_Your objective_
Return all lines of the data in which the string "piece" occurs.

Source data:
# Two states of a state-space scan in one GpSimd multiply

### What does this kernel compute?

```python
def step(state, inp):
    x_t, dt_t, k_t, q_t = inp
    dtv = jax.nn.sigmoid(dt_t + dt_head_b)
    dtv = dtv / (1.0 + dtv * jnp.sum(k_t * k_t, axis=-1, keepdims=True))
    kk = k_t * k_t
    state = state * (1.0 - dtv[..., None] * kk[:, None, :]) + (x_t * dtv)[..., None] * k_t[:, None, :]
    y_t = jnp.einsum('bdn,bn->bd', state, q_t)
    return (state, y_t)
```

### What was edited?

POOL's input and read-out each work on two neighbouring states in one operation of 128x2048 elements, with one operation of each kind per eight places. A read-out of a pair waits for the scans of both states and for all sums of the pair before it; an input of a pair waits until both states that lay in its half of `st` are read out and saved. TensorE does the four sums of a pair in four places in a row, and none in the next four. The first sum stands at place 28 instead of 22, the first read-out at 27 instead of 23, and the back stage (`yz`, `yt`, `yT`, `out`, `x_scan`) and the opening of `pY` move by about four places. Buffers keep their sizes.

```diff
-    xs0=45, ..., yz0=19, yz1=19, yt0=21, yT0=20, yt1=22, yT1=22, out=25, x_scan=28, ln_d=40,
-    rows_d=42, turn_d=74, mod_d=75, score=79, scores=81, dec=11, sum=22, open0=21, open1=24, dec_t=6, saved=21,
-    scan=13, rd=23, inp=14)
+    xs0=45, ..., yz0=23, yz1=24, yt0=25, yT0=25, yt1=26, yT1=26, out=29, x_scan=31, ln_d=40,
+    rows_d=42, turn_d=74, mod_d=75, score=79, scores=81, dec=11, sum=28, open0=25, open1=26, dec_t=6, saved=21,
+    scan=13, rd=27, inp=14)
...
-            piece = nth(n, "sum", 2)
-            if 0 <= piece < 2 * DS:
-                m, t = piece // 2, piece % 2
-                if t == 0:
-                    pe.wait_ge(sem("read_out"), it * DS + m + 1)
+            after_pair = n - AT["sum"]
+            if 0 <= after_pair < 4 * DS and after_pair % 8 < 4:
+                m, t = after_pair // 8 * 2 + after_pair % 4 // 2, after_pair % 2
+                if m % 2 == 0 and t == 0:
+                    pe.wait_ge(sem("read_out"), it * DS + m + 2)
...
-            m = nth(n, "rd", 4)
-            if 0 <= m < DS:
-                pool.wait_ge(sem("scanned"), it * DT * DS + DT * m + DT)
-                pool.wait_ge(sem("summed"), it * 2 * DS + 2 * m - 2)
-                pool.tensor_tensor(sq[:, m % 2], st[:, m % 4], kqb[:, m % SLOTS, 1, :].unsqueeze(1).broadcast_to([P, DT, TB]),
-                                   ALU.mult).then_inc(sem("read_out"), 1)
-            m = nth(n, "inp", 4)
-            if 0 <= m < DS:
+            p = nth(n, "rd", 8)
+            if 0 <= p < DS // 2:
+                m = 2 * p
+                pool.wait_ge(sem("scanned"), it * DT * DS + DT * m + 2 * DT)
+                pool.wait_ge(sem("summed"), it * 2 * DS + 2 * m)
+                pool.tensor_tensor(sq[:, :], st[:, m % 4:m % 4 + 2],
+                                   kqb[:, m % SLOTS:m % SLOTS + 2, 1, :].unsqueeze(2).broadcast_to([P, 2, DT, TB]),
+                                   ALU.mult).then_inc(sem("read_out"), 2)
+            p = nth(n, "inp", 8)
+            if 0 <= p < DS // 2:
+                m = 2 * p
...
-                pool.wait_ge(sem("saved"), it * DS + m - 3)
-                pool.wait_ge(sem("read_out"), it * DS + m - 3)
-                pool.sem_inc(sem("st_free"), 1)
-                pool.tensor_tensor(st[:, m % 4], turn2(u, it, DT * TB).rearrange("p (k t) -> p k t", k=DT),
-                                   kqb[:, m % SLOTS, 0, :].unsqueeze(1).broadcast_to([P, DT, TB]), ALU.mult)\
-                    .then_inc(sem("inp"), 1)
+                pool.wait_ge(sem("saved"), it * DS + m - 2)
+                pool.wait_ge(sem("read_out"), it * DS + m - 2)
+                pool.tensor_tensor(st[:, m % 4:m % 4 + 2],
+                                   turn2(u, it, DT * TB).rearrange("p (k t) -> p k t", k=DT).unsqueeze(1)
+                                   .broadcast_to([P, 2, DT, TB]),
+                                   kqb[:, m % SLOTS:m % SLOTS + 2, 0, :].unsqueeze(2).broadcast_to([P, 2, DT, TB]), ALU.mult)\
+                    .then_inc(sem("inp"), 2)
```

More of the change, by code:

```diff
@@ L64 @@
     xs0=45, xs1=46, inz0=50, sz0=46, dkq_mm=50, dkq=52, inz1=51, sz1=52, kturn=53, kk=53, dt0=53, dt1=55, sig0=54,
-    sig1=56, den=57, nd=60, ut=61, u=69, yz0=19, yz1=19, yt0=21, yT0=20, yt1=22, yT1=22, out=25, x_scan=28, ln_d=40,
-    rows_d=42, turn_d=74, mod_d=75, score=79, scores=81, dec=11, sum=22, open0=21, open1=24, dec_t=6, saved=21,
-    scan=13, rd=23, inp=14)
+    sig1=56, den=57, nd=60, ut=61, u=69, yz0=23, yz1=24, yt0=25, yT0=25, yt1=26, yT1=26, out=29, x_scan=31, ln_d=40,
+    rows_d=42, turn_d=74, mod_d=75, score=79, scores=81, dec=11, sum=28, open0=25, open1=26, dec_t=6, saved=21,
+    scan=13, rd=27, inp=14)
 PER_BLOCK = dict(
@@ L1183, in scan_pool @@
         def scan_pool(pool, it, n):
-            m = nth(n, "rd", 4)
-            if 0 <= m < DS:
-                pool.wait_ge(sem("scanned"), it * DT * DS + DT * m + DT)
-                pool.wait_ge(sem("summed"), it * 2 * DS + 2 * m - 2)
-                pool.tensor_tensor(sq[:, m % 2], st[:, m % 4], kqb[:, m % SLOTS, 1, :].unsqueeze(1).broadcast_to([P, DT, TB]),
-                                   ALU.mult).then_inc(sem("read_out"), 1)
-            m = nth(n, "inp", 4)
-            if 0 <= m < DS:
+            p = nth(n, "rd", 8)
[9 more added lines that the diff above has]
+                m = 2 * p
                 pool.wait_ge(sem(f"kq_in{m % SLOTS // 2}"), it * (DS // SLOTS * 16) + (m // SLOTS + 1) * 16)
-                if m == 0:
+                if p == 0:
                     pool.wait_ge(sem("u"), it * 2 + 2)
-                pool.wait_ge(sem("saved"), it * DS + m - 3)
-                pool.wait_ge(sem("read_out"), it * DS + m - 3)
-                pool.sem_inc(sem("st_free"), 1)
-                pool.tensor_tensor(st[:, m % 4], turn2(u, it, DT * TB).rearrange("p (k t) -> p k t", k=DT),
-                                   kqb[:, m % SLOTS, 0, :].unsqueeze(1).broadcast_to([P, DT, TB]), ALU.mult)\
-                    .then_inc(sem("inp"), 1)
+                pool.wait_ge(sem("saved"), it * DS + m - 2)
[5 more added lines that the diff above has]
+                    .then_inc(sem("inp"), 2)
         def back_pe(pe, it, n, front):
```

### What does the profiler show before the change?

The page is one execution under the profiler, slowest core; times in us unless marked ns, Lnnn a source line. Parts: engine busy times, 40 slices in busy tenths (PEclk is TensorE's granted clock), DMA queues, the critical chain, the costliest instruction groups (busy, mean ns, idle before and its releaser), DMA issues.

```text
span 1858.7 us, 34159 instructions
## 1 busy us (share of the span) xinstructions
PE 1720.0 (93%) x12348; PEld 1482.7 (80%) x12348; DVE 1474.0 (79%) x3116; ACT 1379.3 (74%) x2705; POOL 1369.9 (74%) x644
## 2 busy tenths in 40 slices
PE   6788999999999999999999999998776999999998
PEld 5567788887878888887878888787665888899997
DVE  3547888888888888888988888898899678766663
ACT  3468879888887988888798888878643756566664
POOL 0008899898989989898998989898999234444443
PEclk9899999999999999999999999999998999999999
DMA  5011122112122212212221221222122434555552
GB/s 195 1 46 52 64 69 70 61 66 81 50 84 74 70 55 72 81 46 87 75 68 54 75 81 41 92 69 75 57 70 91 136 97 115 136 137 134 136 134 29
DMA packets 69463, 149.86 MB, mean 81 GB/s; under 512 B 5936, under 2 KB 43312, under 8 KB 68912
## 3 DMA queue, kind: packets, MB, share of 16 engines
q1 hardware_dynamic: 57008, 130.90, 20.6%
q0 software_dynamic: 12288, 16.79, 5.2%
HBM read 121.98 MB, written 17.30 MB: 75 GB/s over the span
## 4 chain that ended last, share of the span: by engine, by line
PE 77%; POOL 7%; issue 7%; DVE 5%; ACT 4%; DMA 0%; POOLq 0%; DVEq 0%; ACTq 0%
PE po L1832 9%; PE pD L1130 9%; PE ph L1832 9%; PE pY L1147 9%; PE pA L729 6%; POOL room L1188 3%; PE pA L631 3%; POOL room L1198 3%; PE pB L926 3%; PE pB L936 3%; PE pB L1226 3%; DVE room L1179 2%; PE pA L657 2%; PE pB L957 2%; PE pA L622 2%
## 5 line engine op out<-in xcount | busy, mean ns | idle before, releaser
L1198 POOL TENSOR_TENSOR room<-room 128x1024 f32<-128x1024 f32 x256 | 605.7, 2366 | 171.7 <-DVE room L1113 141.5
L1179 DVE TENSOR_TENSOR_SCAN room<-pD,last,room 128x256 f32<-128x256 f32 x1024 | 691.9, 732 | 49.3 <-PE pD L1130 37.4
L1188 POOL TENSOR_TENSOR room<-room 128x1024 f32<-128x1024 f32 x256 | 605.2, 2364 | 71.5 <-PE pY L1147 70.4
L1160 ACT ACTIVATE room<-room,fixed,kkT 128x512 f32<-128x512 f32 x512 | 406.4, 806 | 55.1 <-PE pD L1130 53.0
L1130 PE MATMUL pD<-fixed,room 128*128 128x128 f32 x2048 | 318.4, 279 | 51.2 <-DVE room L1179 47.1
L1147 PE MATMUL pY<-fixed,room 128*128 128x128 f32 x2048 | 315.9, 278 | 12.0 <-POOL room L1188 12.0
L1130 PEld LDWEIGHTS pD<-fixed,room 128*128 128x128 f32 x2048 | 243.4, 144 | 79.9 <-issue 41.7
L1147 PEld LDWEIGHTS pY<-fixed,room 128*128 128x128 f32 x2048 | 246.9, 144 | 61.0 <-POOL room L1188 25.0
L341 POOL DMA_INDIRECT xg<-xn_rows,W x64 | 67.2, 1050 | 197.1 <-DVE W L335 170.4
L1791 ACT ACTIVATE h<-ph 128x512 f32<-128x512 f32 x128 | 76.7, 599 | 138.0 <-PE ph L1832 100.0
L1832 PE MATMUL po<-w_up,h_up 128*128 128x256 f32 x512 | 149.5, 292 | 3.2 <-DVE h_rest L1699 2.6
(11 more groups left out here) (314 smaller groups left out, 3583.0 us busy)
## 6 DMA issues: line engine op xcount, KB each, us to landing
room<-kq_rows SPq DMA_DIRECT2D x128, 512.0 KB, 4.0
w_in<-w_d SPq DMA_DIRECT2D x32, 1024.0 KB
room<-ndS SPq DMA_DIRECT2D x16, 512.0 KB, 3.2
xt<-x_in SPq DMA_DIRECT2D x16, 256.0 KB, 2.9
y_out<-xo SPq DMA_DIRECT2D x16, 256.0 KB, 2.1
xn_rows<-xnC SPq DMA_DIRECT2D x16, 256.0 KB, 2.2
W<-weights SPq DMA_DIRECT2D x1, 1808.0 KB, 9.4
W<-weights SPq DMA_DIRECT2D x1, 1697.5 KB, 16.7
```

_Problem solution_
-            piece = nth(n, "sum", 2)
-            if 0 <= piece < 2 * DS:
-                m, t = piece // 2, piece % 2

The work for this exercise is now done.